Let’s consider the tradeoff between precision and sensitivity a little more carefully than we have so far. Remember that precision is the rate at which we are right when we predict a positive class value. Sensitivity, also referred to as recall or the true positive rate, is the rate at which we identify an actual positive as positive.

We can plot precision and sensitivity curves as follows:
prec, sens, ths = skmet.precision_recall_curve(y_test, pred_probs)
sens = sens[1:-20]
prec = prec[1:-20]
ths = ths[:-20]
fig, ax = plt.subplots()
ax.plot(ths, prec, label='Precision')
ax.plot(ths, sens, label='Sensitivity')
ax.set_title('Precision and Sensitivity by Threshold')
ax.set_xlabel('Threshold')
ax.set_ylabel('Precision and Sensitivity')
ax.legend()

This generates the following plot:

Figure 10.5 – Precision and sensitivity at threshold values

As the threshold increases beyond 0.2, there is a sharper decrease in sensitivity than there is an increase in precision.

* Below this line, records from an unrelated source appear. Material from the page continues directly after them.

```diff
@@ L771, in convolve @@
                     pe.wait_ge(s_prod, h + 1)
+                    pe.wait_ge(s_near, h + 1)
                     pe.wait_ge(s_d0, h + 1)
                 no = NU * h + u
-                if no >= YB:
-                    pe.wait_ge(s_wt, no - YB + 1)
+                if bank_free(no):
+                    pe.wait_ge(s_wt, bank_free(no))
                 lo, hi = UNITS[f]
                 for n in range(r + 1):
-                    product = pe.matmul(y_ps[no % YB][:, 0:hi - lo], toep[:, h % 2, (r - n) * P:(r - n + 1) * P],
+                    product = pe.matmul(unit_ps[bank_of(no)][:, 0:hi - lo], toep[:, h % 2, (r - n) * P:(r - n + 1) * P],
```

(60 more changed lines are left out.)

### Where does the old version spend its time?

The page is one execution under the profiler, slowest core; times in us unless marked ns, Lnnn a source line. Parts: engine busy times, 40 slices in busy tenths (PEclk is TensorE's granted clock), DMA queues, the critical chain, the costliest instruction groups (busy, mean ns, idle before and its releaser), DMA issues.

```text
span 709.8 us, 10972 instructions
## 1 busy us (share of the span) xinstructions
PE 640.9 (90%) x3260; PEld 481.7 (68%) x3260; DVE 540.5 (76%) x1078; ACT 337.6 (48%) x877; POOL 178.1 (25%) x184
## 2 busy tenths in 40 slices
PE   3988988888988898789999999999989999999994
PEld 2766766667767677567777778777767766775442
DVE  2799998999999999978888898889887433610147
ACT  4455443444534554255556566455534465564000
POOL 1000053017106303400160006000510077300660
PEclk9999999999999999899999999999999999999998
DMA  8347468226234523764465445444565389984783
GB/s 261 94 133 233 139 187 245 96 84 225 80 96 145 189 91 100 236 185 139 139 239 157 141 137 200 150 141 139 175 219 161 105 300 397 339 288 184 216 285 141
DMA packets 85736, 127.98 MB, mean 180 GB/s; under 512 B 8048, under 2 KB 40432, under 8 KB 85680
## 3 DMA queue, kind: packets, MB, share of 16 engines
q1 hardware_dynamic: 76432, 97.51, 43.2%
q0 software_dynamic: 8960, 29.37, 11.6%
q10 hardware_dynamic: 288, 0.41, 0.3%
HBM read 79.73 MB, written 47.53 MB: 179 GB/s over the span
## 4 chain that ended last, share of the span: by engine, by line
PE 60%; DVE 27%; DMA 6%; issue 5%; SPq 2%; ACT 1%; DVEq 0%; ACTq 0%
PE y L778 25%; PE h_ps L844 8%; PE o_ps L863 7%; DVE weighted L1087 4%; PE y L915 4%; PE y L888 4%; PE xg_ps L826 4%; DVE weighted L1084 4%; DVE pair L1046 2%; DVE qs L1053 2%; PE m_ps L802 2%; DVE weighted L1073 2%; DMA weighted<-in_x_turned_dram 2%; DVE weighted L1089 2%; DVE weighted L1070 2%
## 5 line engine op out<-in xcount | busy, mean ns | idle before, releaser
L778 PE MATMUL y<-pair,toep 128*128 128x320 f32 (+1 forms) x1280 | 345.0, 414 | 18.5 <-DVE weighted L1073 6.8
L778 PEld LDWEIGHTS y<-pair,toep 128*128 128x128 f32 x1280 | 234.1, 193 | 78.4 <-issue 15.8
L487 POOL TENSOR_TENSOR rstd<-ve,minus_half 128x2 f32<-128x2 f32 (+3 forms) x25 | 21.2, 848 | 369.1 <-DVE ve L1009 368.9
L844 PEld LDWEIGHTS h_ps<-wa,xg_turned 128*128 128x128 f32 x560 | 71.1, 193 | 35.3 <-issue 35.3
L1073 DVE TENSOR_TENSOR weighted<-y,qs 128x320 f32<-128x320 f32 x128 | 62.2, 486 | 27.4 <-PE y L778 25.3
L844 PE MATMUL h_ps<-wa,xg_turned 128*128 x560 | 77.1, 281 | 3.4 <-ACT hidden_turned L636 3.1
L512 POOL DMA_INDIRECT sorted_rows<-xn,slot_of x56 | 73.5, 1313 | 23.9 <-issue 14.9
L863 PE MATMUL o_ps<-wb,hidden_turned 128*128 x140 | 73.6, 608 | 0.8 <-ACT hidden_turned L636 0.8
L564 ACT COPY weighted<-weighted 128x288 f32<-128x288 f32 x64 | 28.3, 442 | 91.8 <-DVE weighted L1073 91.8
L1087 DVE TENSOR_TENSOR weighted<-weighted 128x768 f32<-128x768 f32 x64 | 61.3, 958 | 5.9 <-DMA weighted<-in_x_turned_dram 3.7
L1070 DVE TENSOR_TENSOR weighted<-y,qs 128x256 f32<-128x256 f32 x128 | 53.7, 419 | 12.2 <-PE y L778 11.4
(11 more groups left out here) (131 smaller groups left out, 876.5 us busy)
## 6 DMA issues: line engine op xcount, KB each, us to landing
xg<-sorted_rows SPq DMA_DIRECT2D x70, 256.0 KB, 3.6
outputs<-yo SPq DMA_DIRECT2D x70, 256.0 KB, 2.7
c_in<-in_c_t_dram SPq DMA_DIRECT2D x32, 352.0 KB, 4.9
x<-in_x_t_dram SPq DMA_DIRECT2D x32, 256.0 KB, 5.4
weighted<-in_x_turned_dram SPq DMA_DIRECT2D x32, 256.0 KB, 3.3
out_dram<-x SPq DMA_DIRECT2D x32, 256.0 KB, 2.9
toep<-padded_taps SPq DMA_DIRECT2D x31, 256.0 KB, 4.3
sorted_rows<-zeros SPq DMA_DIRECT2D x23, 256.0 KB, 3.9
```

It is often also helpful to look at the false positive rate with the sensitivity rate. The false positive rate is the propensity of our model to predict positive when the actual value is negative. One way to see that relationship is with a ROC curve:
fpr, tpr, ths = skmet.roc_curve(y_test, pred_probs)
ths = ths[1:]
fpr = fpr[1:]
tpr = tpr[1:]
fig, ax = plt.subplots()
ax.plot(fpr, tpr, linewidth=4, color="black")
ax.set_title('ROC curve')
ax.set_xlabel('False Positive Rate')
ax.set_ylabel('Sensitivity')

This produces the following plot:

Figure 10.6 – ROC curve

Here, we can see that increasing the false positive rate buys us less increase in sensitivity the higher the false positive rate is. Beyond a false positive rate of 0.5, there is not much payoff at all.

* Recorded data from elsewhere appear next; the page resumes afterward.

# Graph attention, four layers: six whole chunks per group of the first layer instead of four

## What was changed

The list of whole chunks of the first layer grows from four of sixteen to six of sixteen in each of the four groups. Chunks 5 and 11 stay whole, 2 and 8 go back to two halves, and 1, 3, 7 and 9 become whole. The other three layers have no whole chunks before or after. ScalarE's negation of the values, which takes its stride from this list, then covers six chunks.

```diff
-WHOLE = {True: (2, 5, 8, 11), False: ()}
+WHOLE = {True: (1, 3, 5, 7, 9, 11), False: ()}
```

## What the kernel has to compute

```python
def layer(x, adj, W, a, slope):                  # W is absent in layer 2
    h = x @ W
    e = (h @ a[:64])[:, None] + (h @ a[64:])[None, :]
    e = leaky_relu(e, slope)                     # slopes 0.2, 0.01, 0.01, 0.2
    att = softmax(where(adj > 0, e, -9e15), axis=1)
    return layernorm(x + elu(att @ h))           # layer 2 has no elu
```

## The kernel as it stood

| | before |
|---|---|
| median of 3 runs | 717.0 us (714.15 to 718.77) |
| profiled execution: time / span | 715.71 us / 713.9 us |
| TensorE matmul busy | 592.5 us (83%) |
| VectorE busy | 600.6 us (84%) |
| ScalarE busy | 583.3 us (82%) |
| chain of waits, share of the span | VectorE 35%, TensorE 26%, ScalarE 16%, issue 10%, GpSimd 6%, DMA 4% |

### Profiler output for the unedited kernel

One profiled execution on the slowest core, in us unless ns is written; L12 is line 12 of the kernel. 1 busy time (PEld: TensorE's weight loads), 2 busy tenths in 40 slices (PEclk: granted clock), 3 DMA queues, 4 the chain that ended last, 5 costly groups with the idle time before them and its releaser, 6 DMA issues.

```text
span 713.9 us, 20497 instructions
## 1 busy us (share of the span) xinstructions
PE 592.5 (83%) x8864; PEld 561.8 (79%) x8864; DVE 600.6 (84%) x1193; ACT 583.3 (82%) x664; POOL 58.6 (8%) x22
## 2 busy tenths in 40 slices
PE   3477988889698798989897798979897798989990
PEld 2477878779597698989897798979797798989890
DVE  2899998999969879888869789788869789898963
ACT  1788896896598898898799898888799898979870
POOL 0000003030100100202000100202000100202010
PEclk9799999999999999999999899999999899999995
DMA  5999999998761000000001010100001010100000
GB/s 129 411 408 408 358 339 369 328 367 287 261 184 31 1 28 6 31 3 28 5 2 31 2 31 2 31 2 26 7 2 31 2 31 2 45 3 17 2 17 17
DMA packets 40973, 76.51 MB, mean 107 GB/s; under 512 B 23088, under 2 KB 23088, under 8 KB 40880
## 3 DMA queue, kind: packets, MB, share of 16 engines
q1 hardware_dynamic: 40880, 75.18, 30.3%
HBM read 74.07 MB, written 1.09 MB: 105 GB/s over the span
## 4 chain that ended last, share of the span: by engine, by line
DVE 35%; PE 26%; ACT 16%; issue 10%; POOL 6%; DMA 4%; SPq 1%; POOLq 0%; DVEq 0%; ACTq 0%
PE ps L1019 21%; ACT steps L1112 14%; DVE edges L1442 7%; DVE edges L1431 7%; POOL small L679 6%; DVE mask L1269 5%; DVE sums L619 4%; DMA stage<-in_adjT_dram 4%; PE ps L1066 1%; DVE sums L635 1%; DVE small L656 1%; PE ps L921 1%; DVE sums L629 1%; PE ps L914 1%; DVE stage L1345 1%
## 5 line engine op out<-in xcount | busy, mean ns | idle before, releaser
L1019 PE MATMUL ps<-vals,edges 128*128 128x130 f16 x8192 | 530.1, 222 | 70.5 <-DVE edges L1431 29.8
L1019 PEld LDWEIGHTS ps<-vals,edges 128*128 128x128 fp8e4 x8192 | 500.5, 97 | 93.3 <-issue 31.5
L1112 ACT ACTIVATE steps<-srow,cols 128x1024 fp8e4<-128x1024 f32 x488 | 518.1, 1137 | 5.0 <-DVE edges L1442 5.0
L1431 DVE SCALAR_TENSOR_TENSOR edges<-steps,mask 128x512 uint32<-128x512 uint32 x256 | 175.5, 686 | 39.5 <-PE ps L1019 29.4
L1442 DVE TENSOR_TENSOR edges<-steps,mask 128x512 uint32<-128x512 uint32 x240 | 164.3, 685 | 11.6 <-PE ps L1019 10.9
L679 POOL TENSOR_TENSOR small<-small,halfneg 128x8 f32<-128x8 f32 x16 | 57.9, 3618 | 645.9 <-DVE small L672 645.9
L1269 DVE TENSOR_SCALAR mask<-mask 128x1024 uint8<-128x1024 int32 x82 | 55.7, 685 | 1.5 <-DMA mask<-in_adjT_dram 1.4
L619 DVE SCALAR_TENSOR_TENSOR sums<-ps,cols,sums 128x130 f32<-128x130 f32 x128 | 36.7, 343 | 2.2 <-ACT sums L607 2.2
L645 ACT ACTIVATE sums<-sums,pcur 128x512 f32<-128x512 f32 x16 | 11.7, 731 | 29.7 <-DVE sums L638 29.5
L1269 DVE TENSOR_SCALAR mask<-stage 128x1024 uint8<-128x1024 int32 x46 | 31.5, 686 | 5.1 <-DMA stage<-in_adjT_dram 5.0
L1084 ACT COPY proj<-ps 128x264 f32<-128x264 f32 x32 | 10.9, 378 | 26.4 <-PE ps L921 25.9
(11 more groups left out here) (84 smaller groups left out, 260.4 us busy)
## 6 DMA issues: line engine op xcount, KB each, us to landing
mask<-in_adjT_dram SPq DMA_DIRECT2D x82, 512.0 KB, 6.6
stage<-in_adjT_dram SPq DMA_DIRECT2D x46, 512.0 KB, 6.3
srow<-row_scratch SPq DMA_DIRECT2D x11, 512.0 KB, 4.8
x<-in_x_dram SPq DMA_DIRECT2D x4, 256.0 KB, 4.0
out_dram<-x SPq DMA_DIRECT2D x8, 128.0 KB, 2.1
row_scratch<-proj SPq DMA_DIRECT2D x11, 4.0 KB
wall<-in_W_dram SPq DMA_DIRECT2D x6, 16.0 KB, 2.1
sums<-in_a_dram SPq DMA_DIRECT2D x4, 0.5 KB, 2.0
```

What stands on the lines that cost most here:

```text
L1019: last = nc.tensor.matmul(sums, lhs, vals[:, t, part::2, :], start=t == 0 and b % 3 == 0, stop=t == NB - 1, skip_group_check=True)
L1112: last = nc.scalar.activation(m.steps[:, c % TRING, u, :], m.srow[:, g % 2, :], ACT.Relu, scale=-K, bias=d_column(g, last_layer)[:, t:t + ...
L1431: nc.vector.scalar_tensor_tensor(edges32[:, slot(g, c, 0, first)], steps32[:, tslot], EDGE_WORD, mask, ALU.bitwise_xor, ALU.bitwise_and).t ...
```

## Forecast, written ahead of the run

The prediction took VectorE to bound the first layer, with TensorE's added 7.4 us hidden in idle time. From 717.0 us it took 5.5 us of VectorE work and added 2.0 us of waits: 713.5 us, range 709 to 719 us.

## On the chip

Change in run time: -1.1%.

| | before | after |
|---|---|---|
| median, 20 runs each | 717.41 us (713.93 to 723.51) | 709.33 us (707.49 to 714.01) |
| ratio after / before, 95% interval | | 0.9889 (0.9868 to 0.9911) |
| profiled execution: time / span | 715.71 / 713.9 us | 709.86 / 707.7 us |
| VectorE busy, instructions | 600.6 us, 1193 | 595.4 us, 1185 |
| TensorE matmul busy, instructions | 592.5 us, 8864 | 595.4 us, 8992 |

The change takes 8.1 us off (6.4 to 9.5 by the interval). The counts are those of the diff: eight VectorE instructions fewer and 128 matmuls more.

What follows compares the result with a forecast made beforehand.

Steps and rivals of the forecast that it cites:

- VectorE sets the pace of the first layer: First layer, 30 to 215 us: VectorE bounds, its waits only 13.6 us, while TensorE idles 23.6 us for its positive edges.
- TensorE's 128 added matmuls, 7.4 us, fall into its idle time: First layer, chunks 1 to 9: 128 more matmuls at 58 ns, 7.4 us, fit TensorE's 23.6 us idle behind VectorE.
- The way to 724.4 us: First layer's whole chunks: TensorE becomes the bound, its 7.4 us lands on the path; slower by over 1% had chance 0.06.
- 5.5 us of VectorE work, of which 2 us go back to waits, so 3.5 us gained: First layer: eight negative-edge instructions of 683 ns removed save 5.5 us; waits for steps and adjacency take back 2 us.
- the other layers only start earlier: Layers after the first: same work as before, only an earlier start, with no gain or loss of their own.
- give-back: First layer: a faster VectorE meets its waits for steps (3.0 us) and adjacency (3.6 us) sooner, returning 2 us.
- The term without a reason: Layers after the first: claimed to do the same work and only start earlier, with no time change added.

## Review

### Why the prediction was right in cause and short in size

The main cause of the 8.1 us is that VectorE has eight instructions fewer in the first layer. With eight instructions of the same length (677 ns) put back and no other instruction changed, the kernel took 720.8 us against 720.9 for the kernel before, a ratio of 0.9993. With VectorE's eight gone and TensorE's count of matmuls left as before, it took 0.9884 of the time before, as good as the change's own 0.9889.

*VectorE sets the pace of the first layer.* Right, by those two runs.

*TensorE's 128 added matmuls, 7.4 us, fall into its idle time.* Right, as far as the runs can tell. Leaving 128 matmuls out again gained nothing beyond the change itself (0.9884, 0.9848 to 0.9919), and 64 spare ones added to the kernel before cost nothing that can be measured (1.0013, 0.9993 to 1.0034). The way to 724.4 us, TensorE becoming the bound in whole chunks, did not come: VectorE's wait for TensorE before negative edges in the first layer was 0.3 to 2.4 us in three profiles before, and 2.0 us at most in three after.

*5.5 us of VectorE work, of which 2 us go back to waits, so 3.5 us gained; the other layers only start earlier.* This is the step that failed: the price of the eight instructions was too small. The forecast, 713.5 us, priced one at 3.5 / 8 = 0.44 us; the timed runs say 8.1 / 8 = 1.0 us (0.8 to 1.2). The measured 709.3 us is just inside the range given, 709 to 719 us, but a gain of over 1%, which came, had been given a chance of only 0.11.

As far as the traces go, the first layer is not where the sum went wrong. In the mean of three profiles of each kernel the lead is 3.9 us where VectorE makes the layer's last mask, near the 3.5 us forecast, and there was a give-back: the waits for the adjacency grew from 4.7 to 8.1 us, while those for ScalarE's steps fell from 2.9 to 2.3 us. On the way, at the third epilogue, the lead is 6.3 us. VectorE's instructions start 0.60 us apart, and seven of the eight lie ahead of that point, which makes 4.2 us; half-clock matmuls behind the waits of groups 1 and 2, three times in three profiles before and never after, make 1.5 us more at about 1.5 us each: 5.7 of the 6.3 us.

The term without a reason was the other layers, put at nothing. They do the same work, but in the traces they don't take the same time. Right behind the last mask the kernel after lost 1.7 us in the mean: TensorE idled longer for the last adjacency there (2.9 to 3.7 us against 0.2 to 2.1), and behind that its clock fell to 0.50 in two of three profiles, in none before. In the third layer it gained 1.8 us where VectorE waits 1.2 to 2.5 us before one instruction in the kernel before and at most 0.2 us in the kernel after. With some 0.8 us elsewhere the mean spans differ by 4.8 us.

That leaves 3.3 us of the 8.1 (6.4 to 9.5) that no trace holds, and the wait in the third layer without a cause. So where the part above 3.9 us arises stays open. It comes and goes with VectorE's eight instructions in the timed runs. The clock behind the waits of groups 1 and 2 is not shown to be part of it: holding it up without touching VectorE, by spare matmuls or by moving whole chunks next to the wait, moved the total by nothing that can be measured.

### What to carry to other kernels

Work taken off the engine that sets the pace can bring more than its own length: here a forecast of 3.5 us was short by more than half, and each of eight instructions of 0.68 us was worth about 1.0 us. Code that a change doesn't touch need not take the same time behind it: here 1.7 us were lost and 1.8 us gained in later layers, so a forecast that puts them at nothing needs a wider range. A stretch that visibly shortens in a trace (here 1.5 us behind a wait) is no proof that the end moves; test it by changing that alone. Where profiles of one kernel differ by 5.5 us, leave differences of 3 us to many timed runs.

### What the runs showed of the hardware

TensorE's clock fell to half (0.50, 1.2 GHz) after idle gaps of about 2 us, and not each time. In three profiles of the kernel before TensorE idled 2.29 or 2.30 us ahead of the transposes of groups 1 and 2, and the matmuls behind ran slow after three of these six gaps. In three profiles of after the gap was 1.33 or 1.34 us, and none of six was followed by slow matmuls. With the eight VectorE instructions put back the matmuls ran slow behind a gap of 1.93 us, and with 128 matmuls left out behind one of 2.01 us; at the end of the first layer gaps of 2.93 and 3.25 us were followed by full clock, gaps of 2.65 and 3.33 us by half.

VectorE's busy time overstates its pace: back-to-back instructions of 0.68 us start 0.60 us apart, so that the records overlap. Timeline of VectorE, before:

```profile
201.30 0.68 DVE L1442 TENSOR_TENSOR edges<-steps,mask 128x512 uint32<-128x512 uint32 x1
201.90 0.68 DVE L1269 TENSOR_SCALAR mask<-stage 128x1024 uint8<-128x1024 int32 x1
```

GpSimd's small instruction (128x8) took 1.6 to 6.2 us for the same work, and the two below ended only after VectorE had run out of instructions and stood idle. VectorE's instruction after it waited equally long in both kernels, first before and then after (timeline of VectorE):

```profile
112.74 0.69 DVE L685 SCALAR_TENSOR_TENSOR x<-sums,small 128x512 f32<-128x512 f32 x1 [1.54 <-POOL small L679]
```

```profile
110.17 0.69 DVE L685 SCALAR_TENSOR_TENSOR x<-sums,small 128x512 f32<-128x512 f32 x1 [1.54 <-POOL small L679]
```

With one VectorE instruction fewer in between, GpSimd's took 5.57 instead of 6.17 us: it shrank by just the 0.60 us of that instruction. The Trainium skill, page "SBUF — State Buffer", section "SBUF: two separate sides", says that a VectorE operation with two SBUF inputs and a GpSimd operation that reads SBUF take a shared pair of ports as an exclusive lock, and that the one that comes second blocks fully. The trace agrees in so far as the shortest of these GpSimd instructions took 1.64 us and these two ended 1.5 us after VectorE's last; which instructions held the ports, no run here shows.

It may also be helpful to just plot the false positive rate and sensitivity by threshold:
fig, ax = plt.subplots()
ax.plot(ths, fpr, label="False Positive Rate")
ax.plot(ths, tpr, label="Sensitivity")
ax.set_title('False Positive Rate and Sensitivity by Threshold')
ax.set_xlabel('Threshold')
ax.set_ylabel('False Positive Rate and Sensitivity')
ax.legend()

This produces the following plot:

Figure 10.7 – Sensitivity and false positive rate

Here, we can see that as we lower the threshold below 0.25, the false positive rate increases more rapidly than sensitivity.

These last two visualizations hint at the possibility of finding an optimal threshold value – that is, one with the best tradeoff between sensitivity and the false positive rate; at least mathematically, ignoring domain knowledge.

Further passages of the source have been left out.